Data shown »
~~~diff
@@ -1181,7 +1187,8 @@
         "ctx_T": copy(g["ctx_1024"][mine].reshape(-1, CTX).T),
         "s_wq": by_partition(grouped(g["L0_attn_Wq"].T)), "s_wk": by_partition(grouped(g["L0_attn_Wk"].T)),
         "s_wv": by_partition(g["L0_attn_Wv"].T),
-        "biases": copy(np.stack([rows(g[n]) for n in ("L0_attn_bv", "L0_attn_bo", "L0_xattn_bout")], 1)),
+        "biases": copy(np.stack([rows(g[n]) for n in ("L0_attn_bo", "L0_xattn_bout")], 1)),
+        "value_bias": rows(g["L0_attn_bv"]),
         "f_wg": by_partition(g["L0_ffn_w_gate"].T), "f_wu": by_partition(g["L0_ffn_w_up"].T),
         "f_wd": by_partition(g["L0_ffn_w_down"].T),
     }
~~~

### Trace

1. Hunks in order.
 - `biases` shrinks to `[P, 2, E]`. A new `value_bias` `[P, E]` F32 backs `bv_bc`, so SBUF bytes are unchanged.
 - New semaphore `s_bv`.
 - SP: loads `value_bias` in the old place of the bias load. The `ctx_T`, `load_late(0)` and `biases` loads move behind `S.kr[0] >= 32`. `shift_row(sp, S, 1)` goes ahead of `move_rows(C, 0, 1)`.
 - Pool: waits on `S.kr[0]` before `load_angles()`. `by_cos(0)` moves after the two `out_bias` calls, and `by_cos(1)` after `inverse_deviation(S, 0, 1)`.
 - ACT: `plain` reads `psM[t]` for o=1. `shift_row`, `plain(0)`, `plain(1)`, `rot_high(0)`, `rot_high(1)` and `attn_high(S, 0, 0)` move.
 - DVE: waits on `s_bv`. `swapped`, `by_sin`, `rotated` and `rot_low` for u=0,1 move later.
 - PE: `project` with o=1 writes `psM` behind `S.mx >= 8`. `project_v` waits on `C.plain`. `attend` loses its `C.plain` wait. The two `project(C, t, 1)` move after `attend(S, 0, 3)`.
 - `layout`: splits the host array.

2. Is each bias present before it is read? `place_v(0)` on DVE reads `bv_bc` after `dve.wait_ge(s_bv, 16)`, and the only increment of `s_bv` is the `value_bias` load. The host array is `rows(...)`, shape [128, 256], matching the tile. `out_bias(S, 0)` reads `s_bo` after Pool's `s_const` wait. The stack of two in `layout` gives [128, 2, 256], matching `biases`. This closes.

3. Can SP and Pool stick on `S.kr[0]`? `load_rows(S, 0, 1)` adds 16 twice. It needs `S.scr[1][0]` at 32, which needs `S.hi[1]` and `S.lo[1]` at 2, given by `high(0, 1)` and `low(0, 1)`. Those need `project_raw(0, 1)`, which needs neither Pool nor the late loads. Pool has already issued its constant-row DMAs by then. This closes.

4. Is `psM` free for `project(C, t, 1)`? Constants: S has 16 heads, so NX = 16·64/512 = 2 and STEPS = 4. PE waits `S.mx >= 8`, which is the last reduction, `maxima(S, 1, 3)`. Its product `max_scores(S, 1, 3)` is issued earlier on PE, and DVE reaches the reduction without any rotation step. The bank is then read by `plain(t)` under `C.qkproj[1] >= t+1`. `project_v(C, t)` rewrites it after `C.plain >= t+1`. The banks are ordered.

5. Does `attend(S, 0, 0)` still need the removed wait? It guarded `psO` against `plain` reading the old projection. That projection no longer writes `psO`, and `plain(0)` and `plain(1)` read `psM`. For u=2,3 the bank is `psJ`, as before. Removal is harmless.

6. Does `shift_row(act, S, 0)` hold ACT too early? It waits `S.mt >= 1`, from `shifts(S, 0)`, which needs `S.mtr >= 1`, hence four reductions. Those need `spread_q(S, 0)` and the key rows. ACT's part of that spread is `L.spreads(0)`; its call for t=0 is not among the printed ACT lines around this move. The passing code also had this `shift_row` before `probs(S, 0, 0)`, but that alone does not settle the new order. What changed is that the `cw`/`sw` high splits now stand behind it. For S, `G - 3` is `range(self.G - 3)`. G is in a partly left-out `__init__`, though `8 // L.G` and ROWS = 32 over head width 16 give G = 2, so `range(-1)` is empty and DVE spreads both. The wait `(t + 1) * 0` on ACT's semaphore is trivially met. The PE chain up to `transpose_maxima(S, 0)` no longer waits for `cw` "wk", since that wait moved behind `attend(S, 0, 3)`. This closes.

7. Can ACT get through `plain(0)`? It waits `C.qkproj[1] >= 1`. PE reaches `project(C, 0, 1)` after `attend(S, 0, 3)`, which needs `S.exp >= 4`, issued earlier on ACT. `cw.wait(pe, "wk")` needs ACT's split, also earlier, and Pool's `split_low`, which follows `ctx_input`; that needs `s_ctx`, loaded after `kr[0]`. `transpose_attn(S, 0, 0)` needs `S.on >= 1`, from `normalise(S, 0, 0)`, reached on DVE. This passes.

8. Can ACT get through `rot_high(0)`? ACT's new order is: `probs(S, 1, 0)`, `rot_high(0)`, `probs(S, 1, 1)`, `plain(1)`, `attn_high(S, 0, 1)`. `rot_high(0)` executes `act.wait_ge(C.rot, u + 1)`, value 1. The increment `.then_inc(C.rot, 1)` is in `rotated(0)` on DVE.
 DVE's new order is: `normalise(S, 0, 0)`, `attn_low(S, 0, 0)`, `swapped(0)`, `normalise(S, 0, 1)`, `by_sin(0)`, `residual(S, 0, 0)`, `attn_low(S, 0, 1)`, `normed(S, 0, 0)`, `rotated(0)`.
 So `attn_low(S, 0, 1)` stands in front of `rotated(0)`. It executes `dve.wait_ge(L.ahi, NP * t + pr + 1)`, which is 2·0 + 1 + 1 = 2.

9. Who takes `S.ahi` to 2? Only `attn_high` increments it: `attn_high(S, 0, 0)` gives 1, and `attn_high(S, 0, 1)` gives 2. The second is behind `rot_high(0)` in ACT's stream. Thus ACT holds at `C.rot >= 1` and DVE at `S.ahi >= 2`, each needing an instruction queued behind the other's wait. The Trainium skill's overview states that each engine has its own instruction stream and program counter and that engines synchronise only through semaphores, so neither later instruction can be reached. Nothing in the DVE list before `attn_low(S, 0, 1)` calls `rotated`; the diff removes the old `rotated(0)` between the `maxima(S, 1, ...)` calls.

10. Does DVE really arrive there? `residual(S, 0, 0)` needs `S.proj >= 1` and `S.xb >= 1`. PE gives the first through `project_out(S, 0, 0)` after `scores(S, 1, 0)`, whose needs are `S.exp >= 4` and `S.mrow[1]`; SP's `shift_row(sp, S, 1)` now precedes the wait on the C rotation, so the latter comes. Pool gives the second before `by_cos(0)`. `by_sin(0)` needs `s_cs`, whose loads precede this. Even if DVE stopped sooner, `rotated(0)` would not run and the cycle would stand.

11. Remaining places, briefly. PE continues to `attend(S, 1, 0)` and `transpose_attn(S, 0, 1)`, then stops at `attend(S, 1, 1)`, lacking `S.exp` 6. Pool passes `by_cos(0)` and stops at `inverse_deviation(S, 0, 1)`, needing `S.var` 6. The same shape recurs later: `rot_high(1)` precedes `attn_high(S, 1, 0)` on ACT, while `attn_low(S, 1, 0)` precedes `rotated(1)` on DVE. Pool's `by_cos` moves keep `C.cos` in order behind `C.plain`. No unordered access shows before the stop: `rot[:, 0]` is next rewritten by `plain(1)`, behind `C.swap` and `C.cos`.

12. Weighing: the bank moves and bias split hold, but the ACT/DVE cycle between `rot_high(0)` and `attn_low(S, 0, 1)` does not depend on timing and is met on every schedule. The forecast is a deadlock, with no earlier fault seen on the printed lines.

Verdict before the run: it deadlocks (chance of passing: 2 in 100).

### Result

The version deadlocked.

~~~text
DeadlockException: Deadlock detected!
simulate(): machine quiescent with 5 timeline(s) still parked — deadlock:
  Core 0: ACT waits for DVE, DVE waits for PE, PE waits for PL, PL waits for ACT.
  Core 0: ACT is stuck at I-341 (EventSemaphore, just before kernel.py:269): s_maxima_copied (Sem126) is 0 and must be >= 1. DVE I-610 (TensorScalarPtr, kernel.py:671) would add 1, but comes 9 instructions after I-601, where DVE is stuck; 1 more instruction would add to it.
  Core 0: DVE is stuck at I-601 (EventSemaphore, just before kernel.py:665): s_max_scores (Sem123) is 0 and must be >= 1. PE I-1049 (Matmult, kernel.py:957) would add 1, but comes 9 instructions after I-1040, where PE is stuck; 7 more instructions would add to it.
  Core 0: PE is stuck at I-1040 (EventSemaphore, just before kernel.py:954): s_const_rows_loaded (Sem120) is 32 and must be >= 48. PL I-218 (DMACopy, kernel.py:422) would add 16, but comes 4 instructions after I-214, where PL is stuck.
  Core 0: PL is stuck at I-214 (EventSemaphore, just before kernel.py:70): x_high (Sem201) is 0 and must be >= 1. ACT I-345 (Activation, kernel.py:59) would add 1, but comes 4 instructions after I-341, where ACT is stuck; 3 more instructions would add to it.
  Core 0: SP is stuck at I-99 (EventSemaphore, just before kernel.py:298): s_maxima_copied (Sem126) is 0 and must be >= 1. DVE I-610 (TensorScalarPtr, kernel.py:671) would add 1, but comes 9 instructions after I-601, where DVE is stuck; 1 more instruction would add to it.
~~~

Task item » Transcribe the lines above between the line holding "- DVE: waits" and the line holding "the host array.", inclusive, exactly as they stand and with nothing added.

Result »
 - DVE: waits on `s_bv`. `swapped`, `by_sin`, `rotated` and `rot_low` for u=0,1 move later.
 - PE: `project` with o=1 writes `psM` behind `S.mx >= 8`. `project_v` waits on `C.plain`. `attend` loses its `C.plain` wait. The two `project(C, t, 1)` move after `attend(S, 0, 3)`.
 - `layout`: splits the host array.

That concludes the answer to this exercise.